リリックな声で魅了し、内外で高い評価を得ているソプラノ歌手。1995年第6回五島記念文化賞オペラ新人賞受賞。同年、新人の登竜門として知られるラインスベルク音楽祭で、《ナクソス島のアリアドネ》のツェルビネッタをクリスティアン・ティーレマンの指揮で歌い欧州デビュー。ソニア・ノルウェー女王記念第3回国際音楽コンクールに優勝。その後、ドイツを拠点として、ザクセン州立歌劇場、ベルリン・コーミッシェ・オーパーなど、ヨーロッパ各地の歌劇場や音楽祭のオペラなど数多く出演。国内でも、新国立劇場、サントリーホール・ホールオペラや、主要オーケストラの定期公演にソリストとして出演している。サントリーホール・オペラアカデミーのコーチング・ファカルティとして若手の指導にも力を入れている。

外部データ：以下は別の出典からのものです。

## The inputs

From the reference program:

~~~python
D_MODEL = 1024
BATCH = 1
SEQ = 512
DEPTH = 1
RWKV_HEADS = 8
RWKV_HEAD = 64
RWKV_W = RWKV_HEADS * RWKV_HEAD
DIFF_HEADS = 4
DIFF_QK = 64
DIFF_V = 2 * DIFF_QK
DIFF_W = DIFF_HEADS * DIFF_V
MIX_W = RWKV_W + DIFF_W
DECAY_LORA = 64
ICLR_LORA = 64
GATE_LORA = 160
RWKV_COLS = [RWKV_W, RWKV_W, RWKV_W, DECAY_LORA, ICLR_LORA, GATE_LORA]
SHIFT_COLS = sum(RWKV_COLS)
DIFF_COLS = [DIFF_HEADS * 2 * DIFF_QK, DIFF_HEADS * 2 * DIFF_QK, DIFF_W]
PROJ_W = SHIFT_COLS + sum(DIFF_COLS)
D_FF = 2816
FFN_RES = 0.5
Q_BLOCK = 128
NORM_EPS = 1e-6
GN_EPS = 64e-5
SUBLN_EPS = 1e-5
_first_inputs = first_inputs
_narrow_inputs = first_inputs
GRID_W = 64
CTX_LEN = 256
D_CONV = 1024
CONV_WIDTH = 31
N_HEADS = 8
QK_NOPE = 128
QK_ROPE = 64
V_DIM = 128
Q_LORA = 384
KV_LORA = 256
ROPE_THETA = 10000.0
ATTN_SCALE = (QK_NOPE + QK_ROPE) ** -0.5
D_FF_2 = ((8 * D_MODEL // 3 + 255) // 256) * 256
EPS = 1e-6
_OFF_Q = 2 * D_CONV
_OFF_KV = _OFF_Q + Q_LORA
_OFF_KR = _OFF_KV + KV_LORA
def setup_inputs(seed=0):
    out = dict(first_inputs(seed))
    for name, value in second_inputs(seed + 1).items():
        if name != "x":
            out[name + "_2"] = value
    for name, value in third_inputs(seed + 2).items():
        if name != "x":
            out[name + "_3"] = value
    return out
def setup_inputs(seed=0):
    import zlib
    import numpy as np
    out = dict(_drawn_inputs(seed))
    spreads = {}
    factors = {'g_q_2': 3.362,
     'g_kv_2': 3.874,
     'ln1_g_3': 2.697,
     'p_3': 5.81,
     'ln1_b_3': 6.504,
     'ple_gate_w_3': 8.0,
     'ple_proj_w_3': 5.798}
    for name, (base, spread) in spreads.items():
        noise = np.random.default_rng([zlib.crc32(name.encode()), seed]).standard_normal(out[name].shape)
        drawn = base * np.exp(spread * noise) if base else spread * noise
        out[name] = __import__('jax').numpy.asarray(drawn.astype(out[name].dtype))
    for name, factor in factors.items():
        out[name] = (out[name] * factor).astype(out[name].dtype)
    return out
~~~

ロッシーニ協会運営委員。

澤武 紀行(テノール)
Noriyuki Sawabu, Tenor

 歌劇《後宮からの逃走》のベルモンテ役でヨーロッパ・オペラデビュー後、ベルリン国立歌劇場、ルーマニア国立歌劇場、ブラウンシュヴァイク国立劇場、リンツ州立歌劇場、ヴッパタール劇場、ハレ歌劇場、フォアポンメルン州立劇場(テノール・ソリスト専属歌手契約)ハンガリー・オペレッタ劇場キュンストラーハウスのヨーロッパツアーなど、欧州の名門歌劇場や音楽祭への出演に抜擢されるなど、日本とドイツを拠点に活動を展開している。バロックから近現代作品まで、コミカルな役からシリアスな役までと、幅広いレパートリーを持つ。特に、アジリタ技巧や、ドイツ語を駆使した世界初演の近現代作品への歌唱・アプローチには、指揮者や演出家からの信頼も厚い。現在、富山銀行オフィシャルパートナー、KNBラジオ『夢見るクラシック』ナビゲーター、氷見第九総監督、氷見市国際芸術文化交流大使、富山県警察交通安全うたごえ大使、いみずPR大使を務める。

ジークムント・イェルセット(ピアノ)
Sigmund Hjelset, Piano

 ノルウェーを代表する歌曲伴奏者。ベルゲンで教育を受けた後、ロンドン王立音楽院で学ぶ。ソロ・ピアニストとして様々な音楽賞を受賞後、ボストンのニューイングランド音楽院でレナード・シュアに師事。キャリアの初期より歌曲伴奏に関心を示し、この分野で国際的な活動を展開。アムステルダム・コンセルトヘボウ、ウィグモアホール、ベルリン・コンツェルトハウス、ベルゲン音楽祭などでリサイタルの伴奏を務めている。
 ノルウェーのバリトン、ペール・ヴォレスタードとは、シューベルト、シューマン、ヴォルフなどの歌曲CDをSIMAX Classicsよりリリース。またグリーグ、シンディング、ニーストレム、トヴェイトなど、ノルウェーおよびスカンジナヴィアの作曲家の作品も数多く録音し、北欧音楽の普及に努めている。天羽明惠とは、1995年より定期的にリサイタルで共演。
 ノルウェー音楽アカデミーでは、歌曲伴奏の教授として後進の指導にも当たった。また、ライプツィヒ・メンデルスゾーン音楽院、ワイマール・リスト・アカデミーでもマスタークラスを行っている。2004年には、ノルウェー・グリーグ賞を受賞。